One of the most unique new products making its debut at Interbike was the Nikola pedal, the first of its kind to offer a very specific lateral movement. The initial offering will provide 25mm of left-to-right movement for your foot over the pedal’s spindle. But rather than simply creating a pedal that can freely float across the width of the spindle at will, the Nikola pedal instead is built on a spiral mechanism that only allows said movement to occur when the pedal is rotated. And this movement can be fine-tuned by the rider or a bike fit specialist. For example, if you want a wider Q-factor at the bottom of your pedal stroke (above, right), then the corresponding upstroke will see the pedal move inboard (above, left). And while the concept seemed like it would have a decidedly uncomfortable feel to it (at least, initially), we hopped onto a stationary trainer to try it out and found the movement very natural. We guess that it won’t be a must-have product for most cyclists, but should appeal to plenty of folks out there with unique knee problems or other pedaling issues. Although, it’s worth noting that Nikola claims that the pedals offer up to a 7% increase in your peak power output. We can’t wait to get a sample set to test-ride.
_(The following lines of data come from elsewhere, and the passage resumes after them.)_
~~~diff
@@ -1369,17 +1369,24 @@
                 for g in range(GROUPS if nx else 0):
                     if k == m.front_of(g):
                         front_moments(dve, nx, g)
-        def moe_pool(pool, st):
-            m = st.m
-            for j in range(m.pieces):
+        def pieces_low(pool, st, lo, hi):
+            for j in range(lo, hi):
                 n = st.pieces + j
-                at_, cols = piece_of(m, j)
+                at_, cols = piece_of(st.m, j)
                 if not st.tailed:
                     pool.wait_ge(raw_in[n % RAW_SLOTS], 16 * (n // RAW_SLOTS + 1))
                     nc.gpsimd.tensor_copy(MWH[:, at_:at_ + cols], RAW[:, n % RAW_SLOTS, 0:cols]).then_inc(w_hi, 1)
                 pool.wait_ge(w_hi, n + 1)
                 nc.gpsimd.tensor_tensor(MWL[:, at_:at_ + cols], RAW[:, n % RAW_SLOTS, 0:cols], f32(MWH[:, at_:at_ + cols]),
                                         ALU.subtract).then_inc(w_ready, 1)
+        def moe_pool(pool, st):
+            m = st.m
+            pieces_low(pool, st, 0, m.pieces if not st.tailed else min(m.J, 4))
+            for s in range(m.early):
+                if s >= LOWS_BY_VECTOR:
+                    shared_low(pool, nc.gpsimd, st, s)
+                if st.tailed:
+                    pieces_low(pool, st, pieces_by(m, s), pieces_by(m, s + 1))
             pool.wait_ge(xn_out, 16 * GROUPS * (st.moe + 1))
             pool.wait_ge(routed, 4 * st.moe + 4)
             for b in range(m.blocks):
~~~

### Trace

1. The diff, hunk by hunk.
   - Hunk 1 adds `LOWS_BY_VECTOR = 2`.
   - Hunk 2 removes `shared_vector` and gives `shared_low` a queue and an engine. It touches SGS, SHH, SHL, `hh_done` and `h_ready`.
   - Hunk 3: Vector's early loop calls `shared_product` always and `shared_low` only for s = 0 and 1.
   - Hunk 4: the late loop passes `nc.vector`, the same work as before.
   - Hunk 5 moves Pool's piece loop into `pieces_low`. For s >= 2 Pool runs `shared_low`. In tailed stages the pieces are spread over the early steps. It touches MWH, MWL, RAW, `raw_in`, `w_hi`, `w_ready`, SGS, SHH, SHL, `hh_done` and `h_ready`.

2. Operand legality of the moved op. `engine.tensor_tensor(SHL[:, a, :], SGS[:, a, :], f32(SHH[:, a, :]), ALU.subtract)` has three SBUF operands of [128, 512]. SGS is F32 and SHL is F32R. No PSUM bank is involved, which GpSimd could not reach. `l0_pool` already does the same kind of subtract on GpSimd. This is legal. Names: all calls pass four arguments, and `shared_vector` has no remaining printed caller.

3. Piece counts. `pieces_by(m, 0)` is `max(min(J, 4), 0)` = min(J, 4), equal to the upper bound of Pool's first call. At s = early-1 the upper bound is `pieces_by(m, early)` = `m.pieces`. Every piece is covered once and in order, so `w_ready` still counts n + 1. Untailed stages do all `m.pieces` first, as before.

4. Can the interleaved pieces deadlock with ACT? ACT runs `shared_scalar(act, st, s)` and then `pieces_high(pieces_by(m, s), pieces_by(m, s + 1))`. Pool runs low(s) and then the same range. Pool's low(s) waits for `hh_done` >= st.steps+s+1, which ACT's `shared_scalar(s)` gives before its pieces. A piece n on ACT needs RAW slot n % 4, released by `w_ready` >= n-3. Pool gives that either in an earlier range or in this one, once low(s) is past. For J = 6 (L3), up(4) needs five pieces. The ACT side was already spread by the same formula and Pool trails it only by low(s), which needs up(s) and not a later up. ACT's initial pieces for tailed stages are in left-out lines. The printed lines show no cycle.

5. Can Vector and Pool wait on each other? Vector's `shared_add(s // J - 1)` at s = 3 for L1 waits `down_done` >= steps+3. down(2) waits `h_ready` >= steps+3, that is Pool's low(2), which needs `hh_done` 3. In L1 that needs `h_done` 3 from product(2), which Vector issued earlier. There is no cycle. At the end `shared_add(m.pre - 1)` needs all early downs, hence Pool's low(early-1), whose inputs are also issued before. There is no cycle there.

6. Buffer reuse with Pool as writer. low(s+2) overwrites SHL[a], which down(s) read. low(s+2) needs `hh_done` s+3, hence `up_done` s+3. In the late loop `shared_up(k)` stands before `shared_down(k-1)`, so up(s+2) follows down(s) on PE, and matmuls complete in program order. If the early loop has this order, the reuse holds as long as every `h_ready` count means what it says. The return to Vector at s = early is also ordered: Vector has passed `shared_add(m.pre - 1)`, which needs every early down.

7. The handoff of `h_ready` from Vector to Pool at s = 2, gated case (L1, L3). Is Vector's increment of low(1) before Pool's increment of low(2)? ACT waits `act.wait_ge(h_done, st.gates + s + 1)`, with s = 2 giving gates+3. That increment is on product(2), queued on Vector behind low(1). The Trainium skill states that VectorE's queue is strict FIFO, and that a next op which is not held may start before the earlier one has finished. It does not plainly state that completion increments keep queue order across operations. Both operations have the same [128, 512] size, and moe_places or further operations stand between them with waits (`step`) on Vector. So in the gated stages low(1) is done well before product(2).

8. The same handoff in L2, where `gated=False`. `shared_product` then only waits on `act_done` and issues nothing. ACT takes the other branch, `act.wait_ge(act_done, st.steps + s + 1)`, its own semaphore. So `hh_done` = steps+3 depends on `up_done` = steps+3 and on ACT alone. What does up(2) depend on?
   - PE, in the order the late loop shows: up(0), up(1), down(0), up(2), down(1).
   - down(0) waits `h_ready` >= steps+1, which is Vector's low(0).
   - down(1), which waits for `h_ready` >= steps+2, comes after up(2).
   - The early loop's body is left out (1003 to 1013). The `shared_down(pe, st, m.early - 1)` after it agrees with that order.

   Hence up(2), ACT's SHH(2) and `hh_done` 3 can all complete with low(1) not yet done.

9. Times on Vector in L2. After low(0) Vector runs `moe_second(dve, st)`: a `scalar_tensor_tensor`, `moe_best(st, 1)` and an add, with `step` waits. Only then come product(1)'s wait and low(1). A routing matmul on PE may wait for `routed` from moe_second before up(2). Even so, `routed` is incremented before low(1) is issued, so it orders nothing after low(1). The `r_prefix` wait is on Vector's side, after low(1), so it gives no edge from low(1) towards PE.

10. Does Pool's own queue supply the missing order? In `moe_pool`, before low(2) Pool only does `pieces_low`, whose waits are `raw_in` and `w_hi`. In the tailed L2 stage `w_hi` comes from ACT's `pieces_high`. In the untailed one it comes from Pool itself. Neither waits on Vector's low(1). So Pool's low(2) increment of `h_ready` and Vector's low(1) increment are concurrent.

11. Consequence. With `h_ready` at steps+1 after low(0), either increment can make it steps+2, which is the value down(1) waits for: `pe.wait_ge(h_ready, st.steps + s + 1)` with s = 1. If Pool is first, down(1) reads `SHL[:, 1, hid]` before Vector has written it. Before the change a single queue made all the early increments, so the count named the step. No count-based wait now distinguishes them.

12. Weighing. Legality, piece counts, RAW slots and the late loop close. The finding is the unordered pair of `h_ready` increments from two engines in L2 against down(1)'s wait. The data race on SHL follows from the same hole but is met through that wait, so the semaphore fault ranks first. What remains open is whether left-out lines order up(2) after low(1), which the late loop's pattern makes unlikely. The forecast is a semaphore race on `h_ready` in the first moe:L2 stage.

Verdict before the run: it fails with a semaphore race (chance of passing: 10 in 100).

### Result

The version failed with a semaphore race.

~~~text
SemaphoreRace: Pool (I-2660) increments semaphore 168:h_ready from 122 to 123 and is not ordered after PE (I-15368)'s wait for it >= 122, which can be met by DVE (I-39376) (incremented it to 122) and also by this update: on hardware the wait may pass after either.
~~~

Light & Motion still produces its line of lights inside the company’s Monterey, California headquarters. New for 2015 is an updated version of the brand’s popular Taz light that will feature 1500 lumens of darkness-fighting power. Light & Motion is also released a re-vamped line of its popular Urban lights with new colors and materials, as well as a wide variety of power outputs and price ranges. The new Urban lights are also fully submersible to three feet of water, an attribute brought about by the company’s long history in manufacturing scuba diving lights.

SKS Germany is one of the world leaders when it comes to bicycle pumps, fenders and other accessories, and the brand continues to refine many of its products each and every year, along with releasing plenty of new items on a regular basis. This year at Interbike, the folks at SKS showed off a new range of minimalist handpumps called the Airboy. Easily packable inside a jersey pocket, the standard Airboy can quickly inflate a tire up to a level capable of getting you home after a flat. Likewise, the Airboy XL was designed for the same purpose, except with an extra amount of volume capacity for mountain bike usage. Both pumps retail for $29.99, and they’re easily some of the smoothest, sleekest and most comfortable handpumps we’ve come across. There’s also an Airboy with an integrated Co2 inflator ($39.99).

Another great new product that SKS Germany was showing off at Interbike was the Spaero Double Action handpump, which the company described as ‘the most efficient handpump we’ve ever produced.’ The lightweight body disassembled and re-configures with a dedicated, easy-to-hold handle, and there’s also an extensive hose with a 90-degree-angled inflation head. Best of all, the Spaero Double Action gets its name from the fact that it inflates on both the downstroke and upstroke, resulting in a much quicker inflation process.

There were plenty of great-looking race bikes on display in the halls of Interbike, including U.S. National Road Race Champion Eric Marcotte’s stars-and-stripes-themed Wilier Zero.9. Another bike that caught our eye was in the Bianchi booth: Belkin rider Lars Boom’s winning bike from Stage 5 of this year’s Tour de France. The Bianchi Infinito CV was still caked in mud from that day’s rain-stoked and cobble-filled stage.